§ **Work to complete**: Output the records again verbatim.

(Stored items from a collection)

==============================

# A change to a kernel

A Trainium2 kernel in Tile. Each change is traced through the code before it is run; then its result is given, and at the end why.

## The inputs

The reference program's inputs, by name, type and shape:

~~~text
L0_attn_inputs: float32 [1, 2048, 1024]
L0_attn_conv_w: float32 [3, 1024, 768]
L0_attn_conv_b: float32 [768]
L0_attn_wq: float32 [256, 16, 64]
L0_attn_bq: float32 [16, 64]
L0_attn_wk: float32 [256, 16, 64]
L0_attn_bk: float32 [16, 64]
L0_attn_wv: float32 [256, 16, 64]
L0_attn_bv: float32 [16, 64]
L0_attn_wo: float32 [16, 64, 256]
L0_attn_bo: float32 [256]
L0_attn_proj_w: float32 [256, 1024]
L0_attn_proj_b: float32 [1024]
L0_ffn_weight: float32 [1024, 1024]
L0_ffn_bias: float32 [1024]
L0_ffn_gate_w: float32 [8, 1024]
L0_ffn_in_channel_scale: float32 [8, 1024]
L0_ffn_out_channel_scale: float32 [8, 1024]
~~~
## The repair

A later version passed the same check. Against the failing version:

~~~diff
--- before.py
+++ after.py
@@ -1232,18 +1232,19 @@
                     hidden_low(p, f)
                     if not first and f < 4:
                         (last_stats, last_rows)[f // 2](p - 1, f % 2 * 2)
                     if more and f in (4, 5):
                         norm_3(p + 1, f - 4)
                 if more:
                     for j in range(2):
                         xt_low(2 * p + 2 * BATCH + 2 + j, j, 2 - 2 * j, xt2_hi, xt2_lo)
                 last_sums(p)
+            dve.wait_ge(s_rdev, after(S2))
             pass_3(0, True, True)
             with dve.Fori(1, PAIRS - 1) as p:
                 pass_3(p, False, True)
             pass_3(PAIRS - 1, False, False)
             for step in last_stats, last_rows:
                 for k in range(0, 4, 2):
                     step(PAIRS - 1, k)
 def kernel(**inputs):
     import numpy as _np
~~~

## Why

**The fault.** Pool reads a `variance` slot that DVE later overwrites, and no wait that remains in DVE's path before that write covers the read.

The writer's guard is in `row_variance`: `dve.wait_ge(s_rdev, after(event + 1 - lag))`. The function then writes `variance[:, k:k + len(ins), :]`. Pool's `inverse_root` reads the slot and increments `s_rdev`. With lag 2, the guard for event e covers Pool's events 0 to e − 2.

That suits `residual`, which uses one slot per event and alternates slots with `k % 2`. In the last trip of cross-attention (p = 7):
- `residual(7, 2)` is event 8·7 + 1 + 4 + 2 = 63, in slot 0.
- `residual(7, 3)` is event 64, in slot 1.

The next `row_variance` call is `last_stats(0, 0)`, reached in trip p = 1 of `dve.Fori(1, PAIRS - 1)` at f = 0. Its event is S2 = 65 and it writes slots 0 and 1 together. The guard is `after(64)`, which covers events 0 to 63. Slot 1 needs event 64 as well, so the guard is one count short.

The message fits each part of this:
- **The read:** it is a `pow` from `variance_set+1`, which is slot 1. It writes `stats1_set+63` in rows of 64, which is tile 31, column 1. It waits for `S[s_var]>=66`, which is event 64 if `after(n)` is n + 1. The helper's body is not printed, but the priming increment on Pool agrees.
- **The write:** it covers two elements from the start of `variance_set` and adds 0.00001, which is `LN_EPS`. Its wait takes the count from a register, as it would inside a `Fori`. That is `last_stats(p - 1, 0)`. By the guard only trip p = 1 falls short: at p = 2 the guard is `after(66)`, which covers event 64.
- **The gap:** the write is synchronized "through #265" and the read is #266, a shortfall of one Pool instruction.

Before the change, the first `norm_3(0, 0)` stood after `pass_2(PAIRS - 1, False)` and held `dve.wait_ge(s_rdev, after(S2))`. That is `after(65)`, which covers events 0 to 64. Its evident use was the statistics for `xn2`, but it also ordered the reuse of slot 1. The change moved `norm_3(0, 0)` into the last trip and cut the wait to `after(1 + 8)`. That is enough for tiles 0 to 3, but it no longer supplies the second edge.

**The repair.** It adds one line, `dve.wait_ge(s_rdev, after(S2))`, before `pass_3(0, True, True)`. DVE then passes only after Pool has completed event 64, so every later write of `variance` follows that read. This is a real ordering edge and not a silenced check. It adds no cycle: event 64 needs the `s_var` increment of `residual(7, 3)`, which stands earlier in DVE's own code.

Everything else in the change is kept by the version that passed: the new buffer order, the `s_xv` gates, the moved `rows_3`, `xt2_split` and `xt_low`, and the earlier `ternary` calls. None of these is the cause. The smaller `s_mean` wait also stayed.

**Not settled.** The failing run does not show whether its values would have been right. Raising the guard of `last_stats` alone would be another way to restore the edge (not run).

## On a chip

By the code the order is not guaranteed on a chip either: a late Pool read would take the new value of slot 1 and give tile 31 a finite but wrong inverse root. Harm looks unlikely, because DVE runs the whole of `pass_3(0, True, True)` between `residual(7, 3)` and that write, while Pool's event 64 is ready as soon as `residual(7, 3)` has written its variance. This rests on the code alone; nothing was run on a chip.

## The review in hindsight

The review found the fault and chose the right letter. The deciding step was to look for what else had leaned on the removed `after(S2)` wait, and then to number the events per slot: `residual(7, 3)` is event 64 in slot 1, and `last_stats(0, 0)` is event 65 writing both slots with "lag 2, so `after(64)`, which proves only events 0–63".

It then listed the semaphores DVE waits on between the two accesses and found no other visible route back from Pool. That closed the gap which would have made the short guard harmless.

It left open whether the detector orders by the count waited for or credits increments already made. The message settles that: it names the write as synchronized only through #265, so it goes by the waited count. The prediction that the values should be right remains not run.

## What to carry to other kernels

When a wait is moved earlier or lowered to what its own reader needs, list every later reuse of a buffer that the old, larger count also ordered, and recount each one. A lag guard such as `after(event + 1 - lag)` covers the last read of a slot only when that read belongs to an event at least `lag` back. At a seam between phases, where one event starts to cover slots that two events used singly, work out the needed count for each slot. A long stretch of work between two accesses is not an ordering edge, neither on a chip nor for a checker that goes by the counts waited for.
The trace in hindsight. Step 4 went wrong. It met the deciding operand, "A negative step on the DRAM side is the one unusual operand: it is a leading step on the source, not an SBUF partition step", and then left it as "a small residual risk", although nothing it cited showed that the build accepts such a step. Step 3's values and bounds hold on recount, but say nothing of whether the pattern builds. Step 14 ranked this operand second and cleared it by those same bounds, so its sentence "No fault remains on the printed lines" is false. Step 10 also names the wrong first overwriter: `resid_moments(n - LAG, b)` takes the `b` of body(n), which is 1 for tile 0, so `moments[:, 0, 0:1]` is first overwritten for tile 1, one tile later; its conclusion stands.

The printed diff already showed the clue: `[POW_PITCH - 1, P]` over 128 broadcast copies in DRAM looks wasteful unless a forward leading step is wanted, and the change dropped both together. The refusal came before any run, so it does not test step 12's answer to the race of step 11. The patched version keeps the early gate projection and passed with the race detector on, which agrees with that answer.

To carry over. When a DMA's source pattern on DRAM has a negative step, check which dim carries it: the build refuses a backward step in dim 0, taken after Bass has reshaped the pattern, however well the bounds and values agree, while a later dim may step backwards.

==============================

§ **Finished task**:
# A change to a kernel

A Trainium2 kernel in Tile. Each change is traced through the code before it is run; then its result is given, and at the end why.

## The inputs

The reference program's inputs, by name, type and shape:

~~~text
L0_attn_inputs: float32 [1, 2048, 1024]
L0_attn_conv_w: float32 [3, 1024, 768]
L0_attn_conv_b: float32 [768]
L0_attn_wq: float32 [256, 16, 64]
L0_attn_bq: float32 [16, 64]
L0_attn_wk: float32 [256, 16, 64]
L0_attn_bk: float32 [16, 64]
L0_attn_wv: float32 [256, 16, 64]
L0_attn_bv: float32 [16, 64]
L0_attn_wo: float32 [16, 64, 256]
L0_attn_bo: float32 [256]
L0_attn_proj_w: float32 [256, 1024]
L0_attn_proj_b: float32 [1024]
L0_ffn_weight: float32 [1024, 1024]
L0_ffn_bias: float32 [1024]
L0_ffn_gate_w: float32 [8, 1024]
L0_ffn_in_channel_scale: float32 [8, 1024]
L0_ffn_out_channel_scale: float32 [8, 1024]
~~~
## The repair

A later version passed the same check. Against the failing version:

~~~diff
--- before.py
+++ after.py
@@ -1232,18 +1232,19 @@
                     hidden_low(p, f)
                     if not first and f < 4:
                         (last_stats, last_rows)[f // 2](p - 1, f % 2 * 2)
                     if more and f in (4, 5):
                         norm_3(p + 1, f - 4)
                 if more:
                     for j in range(2):
                         xt_low(2 * p + 2 * BATCH + 2 + j, j, 2 - 2 * j, xt2_hi, xt2_lo)
                 last_sums(p)
+            dve.wait_ge(s_rdev, after(S2))
             pass_3(0, True, True)
             with dve.Fori(1, PAIRS - 1) as p:
                 pass_3(p, False, True)
             pass_3(PAIRS - 1, False, False)
             for step in last_stats, last_rows:
                 for k in range(0, 4, 2):
                     step(PAIRS - 1, k)
 def kernel(**inputs):
     import numpy as _np
~~~

## Why

**The fault.** Pool reads a `variance` slot that DVE later overwrites, and no wait that remains in DVE's path before that write covers the read.

The writer's guard is in `row_variance`: `dve.wait_ge(s_rdev, after(event + 1 - lag))`. The function then writes `variance[:, k:k + len(ins), :]`. Pool's `inverse_root` reads the slot and increments `s_rdev`. With lag 2, the guard for event e covers Pool's events 0 to e − 2.

That suits `residual`, which uses one slot per event and alternates slots with `k % 2`. In the last trip of cross-attention (p = 7):
- `residual(7, 2)` is event 8·7 + 1 + 4 + 2 = 63, in slot 0.
- `residual(7, 3)` is event 64, in slot 1.

The next `row_variance` call is `last_stats(0, 0)`, reached in trip p = 1 of `dve.Fori(1, PAIRS - 1)` at f = 0. Its event is S2 = 65 and it writes slots 0 and 1 together. The guard is `after(64)`, which covers events 0 to 63. Slot 1 needs event 64 as well, so the guard is one count short.

The message fits each part of this:
- **The read:** it is a `pow` from `variance_set+1`, which is slot 1. It writes `stats1_set+63` in rows of 64, which is tile 31, column 1. It waits for `S[s_var]>=66`, which is event 64 if `after(n)` is n + 1. The helper's body is not printed, but the priming increment on Pool agrees.
- **The write:** it covers two elements from the start of `variance_set` and adds 0.00001, which is `LN_EPS`. Its wait takes the count from a register, as it would inside a `Fori`. That is `last_stats(p - 1, 0)`. By the guard only trip p = 1 falls short: at p = 2 the guard is `after(66)`, which covers event 64.
- **The gap:** the write is synchronized "through #265" and the read is #266, a shortfall of one Pool instruction.

Before the change, the first `norm_3(0, 0)` stood after `pass_2(PAIRS - 1, False)` and held `dve.wait_ge(s_rdev, after(S2))`. That is `after(65)`, which covers events 0 to 64. Its evident use was the statistics for `xn2`, but it also ordered the reuse of slot 1. The change moved `norm_3(0, 0)` into the last trip and cut the wait to `after(1 + 8)`. That is enough for tiles 0 to 3, but it no longer supplies the second edge.

**The repair.** It adds one line, `dve.wait_ge(s_rdev, after(S2))`, before `pass_3(0, True, True)`. DVE then passes only after Pool has completed event 64, so every later write of `variance` follows that read. This is a real ordering edge and not a silenced check. It adds no cycle: event 64 needs the `s_var` increment of `residual(7, 3)`, which stands earlier in DVE's own code.

Everything else in the change is kept by the version that passed: the new buffer order, the `s_xv` gates, the moved `rows_3`, `xt2_split` and `xt_low`, and the earlier `ternary` calls. None of these is the cause. The smaller `s_mean` wait also stayed.

**Not settled.** The failing run does not show whether its values would have been right. Raising the guard of `last_stats` alone would be another way to restore the edge (not run).

## On a chip

By the code the order is not guaranteed on a chip either: a late Pool read would take the new value of slot 1 and give tile 31 a finite but wrong inverse root. Harm looks unlikely, because DVE runs the whole of `pass_3(0, True, True)` between `residual(7, 3)` and that write, while Pool's event 64 is ready as soon as `residual(7, 3)` has written its variance. This rests on the code alone; nothing was run on a chip.

## The review in hindsight

The review found the fault and chose the right letter. The deciding step was to look for what else had leaned on the removed `after(S2)` wait, and then to number the events per slot: `residual(7, 3)` is event 64 in slot 1, and `last_stats(0, 0)` is event 65 writing both slots with "lag 2, so `after(64)`, which proves only events 0–63".

It then listed the semaphores DVE waits on between the two accesses and found no other visible route back from Pool. That closed the gap which would have made the short guard harmless.

It left open whether the detector orders by the count waited for or credits increments already made. The message settles that: it names the write as synchronized only through #265, so it goes by the waited count. The prediction that the values should be right remains not run.

## What to carry to other kernels

When a wait is moved earlier or lowered to what its own reader needs, list every later reuse of a buffer that the old, larger count also ordered, and recount each one. A lag guard such as `after(event + 1 - lag)` covers the last read of a slot only when that read belongs to an event at least `lag` back. At a seam between phases, where one event starts to cover slots that two events used singly, work out the needed count for each slot. A long stretch of work between two accesses is not an ordering edge, neither on a chip nor for a checker that goes by the counts waited for.
The trace in hindsight. Step 4 went wrong. It met the deciding operand, "A negative step on the DRAM side is the one unusual operand: it is a leading step on the source, not an SBUF partition step", and then left it as "a small residual risk", although nothing it cited showed that the build accepts such a step. Step 3's values and bounds hold on recount, but say nothing of whether the pattern builds. Step 14 ranked this operand second and cleared it by those same bounds, so its sentence "No fault remains on the printed lines" is false. Step 10 also names the wrong first overwriter: `resid_moments(n - LAG, b)` takes the `b` of body(n), which is 1 for tile 0, so `moments[:, 0, 0:1]` is first overwritten for tile 1, one tile later; its conclusion stands.

The printed diff already showed the clue: `[POW_PITCH - 1, P]` over 128 broadcast copies in DRAM looks wasteful unless a forward leading step is wanted, and the change dropped both together. The refusal came before any run, so it does not test step 12's answer to the race of step 11. The patched version keeps the early gate projection and passed with the race detector on, which agrees with that answer.

To carry over. When a DMA's source pattern on DRAM has a negative step, check which dim carries it: the build refuses a backward step in dim 0, taken after Bass has reshaped the pattern, however well the bounds and values agree, while a later dim may step backwards.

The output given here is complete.